As well as fine artists, there were photographers, video artists, graphic designers, an art therapist, an academic portrait painter, cultural photographers, which included Duffy; in my opinion the best photographer of the 1960s/70s. Soon after the exhibition ended, Duffy contacted me and said he had a friend who he felt sure I would get on with. The way he framed it, I thought the mentioned friend was female and a blind date. I met Duffy at his studio and then found it was David.

David, Duffy and I collaborated on the LP Lodger. Later I did portraits of David, him as The Elephant Man, designed stage sets and he over time, has become my best collector.

The Derek Boshier Conversation Artst Interview

The Lodger, Special Effects, 1979 © Duffy Archive

As with Lodger, the falling man has often appeared in your work, where did the idea originate?

My use of falling figures came about initially through an project that was made mandatory as a student at the Royal College of Art for all painting students. We were told to take a famous classic painting and from it make a painting, from it but not a copy. David Hockney made a painting related to a Ford Maddox Brown painting: The Last of England. I made a painting from William Blake’s The Simoniac Pope ( Pope Nicholas III going to hell, illustration for the Divine Comedy ).

This falling figure I began using in my 1962 Pop Art painting as a symbol of vulnerability. I am only conjecturing but I think David Bowie might have initially contacted me because of my use of the falling figure. Later David was in The Man Who Fell to Earth directed by Nicolas Roeg. David studied mime and I did to a lesser extent. He released his song Changes on the album Hunky Dory in 1971. I had exhibited in a solo Derek Boshier exhibition at the Whitechapel Gallery in 1973, a large installation: Change. Perhaps the above were reasons he contacted me? I had also as you know worked with The Clash.

The Derek Boshier Conversation Artst Interview

Derek Boshier, David Bowie

In the early 1970s, you moved away from painting to focus on other media such as photography, printmaking, books, collage and filmmaking. Was there anything in particular which influenced this change of direction, or was it more of a natural evolution i.e. just wanting to explore new, different types of media?

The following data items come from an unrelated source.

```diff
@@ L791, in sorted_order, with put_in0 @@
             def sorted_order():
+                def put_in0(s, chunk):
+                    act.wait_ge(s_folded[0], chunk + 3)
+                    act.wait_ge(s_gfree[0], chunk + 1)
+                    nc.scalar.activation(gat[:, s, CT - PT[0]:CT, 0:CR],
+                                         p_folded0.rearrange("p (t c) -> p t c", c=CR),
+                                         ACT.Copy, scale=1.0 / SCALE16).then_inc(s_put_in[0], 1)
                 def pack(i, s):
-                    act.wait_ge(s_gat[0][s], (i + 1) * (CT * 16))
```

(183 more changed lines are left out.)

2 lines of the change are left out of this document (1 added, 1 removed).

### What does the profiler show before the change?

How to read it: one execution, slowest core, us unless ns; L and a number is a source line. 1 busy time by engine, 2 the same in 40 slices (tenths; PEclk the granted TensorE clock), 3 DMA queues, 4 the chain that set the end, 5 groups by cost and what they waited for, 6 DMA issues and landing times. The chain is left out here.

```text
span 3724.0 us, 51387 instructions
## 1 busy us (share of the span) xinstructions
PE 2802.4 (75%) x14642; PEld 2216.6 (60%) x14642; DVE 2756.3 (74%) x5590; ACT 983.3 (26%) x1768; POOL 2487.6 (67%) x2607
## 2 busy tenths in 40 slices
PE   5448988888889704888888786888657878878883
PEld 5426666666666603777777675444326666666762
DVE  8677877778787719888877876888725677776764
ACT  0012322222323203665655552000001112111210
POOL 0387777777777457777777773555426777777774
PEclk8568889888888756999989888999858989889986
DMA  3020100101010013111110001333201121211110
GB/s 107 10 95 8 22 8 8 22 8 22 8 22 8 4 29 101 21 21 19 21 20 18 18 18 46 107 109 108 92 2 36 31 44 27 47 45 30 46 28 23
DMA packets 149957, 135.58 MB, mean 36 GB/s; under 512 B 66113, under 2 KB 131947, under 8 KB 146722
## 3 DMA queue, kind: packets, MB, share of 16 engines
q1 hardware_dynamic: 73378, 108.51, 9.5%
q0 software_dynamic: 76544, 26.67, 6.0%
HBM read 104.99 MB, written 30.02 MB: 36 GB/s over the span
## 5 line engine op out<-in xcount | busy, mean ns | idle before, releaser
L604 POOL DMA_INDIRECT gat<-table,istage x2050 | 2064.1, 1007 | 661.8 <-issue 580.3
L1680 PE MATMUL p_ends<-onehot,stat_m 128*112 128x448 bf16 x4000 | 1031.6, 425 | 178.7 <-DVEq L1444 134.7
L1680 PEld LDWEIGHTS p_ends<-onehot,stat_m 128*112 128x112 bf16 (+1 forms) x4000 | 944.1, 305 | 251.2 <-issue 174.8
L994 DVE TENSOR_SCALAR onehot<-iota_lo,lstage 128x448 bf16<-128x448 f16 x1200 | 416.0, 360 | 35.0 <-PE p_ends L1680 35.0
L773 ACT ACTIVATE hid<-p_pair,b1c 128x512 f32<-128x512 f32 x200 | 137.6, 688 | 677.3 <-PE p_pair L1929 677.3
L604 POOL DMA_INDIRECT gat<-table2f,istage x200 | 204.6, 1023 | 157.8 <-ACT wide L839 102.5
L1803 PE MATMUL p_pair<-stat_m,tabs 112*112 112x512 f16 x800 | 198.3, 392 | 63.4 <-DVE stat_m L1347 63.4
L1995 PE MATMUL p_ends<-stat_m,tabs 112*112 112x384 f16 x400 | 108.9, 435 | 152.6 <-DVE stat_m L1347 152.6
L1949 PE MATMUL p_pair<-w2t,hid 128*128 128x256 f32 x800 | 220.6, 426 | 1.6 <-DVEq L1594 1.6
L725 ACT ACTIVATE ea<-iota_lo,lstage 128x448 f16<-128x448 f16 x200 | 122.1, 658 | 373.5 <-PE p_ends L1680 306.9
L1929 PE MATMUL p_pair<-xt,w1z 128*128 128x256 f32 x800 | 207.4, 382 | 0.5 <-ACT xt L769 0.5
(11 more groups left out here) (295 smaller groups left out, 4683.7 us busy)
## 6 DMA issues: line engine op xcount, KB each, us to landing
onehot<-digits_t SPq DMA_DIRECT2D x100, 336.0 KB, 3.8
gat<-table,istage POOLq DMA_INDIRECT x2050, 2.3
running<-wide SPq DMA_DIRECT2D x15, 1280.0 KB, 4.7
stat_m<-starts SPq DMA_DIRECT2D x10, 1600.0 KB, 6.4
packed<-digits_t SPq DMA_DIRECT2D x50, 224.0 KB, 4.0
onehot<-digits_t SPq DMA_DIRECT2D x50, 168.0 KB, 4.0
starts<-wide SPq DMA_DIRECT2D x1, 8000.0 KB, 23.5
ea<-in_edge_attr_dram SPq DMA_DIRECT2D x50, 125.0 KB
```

Yes in the early 1970s I gave up painting for 13 years to use media more conducive to the ideas I wanted to pursue. That is in new media, videos, newspapers and television. My work from Royal College of Art days to current work has always been from popular culture. An artist should always use the medium that is best suited to the idea.

The Derek Boshier Conversation Artst Interview

Night (Waiter Wader), 2019 Derek Boshier (Gazelli Art House)

Having made a number of short films, and living in LA the centre of the film industry, have you ever thought about getting involved in directing or producing independent feature films? (I’m just thinking about your fantastic ink on paper series Drawings From Film).

I made films in the late 1960s and early 1970s. Returning to filmmaking again in 2017. My last film was only recently completed: I Never Knew The World Was So Beautiful about a woman blind since birth, and at age 30 can see for the first time. It’s my first film that is more of a documentary.

The Derek Boshier Conversation Artst Interview

America, America, 2019 Derek Boshier (Gazelli Art House)

Derek Boshier: Night and Snow/Fragments: Contemporary Still Life has just finished at Gazelli Art House, London.